Information —
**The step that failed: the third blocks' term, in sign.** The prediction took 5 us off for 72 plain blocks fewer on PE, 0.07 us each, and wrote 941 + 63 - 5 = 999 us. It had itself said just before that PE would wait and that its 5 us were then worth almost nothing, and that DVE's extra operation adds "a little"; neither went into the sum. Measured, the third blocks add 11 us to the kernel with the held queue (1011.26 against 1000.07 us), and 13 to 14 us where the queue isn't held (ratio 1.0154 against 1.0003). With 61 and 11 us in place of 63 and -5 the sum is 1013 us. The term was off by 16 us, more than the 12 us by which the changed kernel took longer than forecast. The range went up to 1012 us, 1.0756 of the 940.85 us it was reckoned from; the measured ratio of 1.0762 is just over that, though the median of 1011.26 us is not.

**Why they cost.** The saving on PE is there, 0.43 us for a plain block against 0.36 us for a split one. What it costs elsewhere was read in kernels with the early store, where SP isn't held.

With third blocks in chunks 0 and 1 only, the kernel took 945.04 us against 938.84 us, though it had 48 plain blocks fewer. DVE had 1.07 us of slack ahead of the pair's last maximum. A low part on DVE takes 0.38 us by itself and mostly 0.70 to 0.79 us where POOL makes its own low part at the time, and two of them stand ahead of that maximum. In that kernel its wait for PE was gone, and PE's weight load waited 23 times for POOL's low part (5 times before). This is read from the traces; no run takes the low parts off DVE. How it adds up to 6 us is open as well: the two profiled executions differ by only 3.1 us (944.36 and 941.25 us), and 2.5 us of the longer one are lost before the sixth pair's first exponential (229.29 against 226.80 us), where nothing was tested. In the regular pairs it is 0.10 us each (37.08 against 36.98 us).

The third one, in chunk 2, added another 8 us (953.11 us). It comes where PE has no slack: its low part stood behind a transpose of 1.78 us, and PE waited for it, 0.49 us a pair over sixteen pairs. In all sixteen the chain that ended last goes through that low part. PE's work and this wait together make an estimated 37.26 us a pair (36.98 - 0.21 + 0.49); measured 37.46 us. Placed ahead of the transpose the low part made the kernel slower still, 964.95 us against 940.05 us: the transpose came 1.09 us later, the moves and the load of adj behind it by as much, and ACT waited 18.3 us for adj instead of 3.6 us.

---

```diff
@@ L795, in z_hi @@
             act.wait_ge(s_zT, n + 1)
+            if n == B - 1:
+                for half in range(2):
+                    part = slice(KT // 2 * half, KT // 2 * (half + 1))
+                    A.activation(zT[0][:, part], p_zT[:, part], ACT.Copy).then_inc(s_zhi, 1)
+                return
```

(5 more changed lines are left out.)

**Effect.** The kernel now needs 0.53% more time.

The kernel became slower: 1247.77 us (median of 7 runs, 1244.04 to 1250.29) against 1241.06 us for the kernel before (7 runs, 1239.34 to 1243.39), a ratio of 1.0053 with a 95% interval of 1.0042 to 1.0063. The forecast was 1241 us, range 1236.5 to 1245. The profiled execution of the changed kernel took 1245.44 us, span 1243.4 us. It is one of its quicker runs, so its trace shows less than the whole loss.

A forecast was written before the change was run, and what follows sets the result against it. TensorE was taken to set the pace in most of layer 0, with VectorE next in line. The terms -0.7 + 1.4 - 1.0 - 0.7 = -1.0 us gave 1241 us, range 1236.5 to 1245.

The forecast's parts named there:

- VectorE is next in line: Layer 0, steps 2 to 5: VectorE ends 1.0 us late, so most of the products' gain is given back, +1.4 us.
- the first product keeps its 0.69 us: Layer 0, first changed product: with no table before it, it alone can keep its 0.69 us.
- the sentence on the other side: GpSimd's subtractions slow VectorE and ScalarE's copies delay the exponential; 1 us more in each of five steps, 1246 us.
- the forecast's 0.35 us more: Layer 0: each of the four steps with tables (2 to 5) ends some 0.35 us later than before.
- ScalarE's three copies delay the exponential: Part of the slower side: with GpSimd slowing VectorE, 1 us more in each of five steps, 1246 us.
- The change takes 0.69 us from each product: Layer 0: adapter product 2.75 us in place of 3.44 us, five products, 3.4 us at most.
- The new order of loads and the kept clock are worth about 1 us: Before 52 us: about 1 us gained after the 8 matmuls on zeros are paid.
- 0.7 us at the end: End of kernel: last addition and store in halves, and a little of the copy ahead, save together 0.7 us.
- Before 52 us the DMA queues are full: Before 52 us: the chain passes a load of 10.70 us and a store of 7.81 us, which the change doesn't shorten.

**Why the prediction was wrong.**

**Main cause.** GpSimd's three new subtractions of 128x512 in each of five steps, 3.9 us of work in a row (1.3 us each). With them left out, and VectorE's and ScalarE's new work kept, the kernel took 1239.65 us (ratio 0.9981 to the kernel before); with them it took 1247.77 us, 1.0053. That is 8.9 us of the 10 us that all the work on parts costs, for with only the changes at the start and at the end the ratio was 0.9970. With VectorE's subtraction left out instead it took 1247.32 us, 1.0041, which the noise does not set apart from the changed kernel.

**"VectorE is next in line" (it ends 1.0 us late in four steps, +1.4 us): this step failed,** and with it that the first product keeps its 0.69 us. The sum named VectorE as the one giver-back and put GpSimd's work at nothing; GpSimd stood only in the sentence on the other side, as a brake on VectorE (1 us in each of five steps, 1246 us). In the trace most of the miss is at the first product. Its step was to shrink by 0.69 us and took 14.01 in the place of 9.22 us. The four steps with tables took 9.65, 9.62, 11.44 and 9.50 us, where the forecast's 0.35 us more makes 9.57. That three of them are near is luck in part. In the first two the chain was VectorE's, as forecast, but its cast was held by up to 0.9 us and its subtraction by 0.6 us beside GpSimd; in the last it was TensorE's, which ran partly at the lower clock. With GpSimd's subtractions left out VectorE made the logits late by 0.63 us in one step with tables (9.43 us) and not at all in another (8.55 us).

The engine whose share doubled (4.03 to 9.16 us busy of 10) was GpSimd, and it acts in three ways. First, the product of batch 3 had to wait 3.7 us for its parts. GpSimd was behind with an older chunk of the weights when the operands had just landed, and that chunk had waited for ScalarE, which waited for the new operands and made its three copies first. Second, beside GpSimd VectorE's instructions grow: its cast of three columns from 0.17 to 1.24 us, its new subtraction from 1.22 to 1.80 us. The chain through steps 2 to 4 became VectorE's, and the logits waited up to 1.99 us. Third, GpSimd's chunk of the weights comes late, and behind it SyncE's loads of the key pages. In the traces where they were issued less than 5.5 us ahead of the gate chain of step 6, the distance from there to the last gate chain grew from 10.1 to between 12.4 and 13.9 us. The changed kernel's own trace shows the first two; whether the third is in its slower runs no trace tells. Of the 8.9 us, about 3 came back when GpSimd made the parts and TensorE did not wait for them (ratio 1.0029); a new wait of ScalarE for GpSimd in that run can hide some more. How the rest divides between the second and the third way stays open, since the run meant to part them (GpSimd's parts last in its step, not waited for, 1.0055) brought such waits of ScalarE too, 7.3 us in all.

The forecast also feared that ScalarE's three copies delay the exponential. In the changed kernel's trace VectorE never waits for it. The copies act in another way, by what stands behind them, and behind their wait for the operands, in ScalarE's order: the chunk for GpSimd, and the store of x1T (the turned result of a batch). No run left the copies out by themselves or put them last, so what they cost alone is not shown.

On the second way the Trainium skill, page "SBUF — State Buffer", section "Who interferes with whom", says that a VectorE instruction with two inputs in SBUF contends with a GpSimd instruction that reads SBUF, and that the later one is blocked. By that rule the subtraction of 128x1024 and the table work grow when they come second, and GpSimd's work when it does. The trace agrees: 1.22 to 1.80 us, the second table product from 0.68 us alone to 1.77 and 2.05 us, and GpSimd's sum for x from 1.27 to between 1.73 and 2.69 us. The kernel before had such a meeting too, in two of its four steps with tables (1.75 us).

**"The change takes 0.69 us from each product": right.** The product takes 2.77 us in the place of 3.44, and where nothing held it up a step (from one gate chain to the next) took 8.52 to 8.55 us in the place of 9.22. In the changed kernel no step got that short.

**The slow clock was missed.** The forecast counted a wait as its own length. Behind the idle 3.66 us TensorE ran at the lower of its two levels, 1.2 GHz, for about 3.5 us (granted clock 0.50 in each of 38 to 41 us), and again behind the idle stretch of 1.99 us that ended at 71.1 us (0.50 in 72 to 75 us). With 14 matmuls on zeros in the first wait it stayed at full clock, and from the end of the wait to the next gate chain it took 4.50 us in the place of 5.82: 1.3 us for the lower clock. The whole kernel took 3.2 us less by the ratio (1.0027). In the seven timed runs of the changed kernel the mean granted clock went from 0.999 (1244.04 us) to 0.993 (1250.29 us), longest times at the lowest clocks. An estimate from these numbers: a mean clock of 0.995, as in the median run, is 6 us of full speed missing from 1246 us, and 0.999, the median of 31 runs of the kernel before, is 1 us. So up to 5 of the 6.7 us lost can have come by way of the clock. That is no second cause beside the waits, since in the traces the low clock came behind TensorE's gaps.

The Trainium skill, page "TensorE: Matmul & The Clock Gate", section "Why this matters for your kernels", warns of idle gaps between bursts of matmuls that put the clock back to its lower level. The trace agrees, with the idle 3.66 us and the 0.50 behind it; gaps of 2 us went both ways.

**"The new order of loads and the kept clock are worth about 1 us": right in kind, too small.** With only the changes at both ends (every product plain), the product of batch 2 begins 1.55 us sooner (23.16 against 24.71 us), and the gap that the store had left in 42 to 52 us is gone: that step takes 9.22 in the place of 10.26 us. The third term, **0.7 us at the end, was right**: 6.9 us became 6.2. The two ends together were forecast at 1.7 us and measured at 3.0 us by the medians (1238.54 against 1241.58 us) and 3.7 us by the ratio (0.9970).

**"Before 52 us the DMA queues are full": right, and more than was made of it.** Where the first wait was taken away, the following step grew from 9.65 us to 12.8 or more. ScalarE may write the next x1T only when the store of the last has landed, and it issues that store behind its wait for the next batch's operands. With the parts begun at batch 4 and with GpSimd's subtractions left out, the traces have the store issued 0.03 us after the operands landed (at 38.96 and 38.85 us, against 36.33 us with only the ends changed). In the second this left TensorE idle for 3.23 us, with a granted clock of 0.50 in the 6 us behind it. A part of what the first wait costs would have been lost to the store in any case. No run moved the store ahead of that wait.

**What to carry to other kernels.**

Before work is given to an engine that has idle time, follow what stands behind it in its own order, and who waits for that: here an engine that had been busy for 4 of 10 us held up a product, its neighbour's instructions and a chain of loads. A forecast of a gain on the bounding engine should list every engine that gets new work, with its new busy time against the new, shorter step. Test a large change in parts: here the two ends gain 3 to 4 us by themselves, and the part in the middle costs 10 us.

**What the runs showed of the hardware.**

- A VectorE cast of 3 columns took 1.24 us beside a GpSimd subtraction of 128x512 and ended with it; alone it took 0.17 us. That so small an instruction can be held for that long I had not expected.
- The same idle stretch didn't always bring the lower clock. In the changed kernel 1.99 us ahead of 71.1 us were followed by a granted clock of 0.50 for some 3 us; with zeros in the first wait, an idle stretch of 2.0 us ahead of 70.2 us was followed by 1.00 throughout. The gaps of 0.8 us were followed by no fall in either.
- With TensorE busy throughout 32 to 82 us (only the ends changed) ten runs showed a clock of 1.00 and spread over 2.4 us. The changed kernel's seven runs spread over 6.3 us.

Directions — Above are some records; copy exactly the lines from the one with "the ratio (0.9970)." through the one with "- A VectorE", both included, and no others.

Result —
**"The new order of loads and the kept clock are worth about 1 us": right in kind, too small.** With only the changes at both ends (every product plain), the product of batch 2 begins 1.55 us sooner (23.16 against 24.71 us), and the gap that the store had left in 42 to 52 us is gone: that step takes 9.22 in the place of 10.26 us. The third term, **0.7 us at the end, was right**: 6.9 us became 6.2. The two ends together were forecast at 1.7 us and measured at 3.0 us by the medians (1238.54 against 1241.58 us) and 3.7 us by the ratio (0.9970).

**"Before 52 us the DMA queues are full": right, and more than was made of it.** Where the first wait was taken away, the following step grew from 9.65 us to 12.8 or more. ScalarE may write the next x1T only when the store of the last has landed, and it issues that store behind its wait for the next batch's operands. With the parts begun at batch 4 and with GpSimd's subtractions left out, the traces have the store issued 0.03 us after the operands landed (at 38.96 and 38.85 us, against 36.33 us with only the ends changed). In the second this left TensorE idle for 3.23 us, with a granted clock of 0.50 in the 6 us behind it. A part of what the first wait costs would have been lost to the store in any case. No run moved the store ahead of that wait.

**What to carry to other kernels.**

Before work is given to an engine that has idle time, follow what stands behind it in its own order, and who waits for that: here an engine that had been busy for 4 of 10 us held up a product, its neighbour's instructions and a chain of loads. A forecast of a gain on the bounding engine should list every engine that gets new work, with its new busy time against the new, shorter step. Test a large change in parts: here the two ends gain 3 to 4 us by themselves, and the part in the middle costs 10 us.

**What the runs showed of the hardware.**

- A VectorE cast of 3 columns took 1.24 us beside a GpSimd subtraction of 128x512 and ended with it; alone it took 0.17 us. That so small an instruction can be held for that long I had not expected.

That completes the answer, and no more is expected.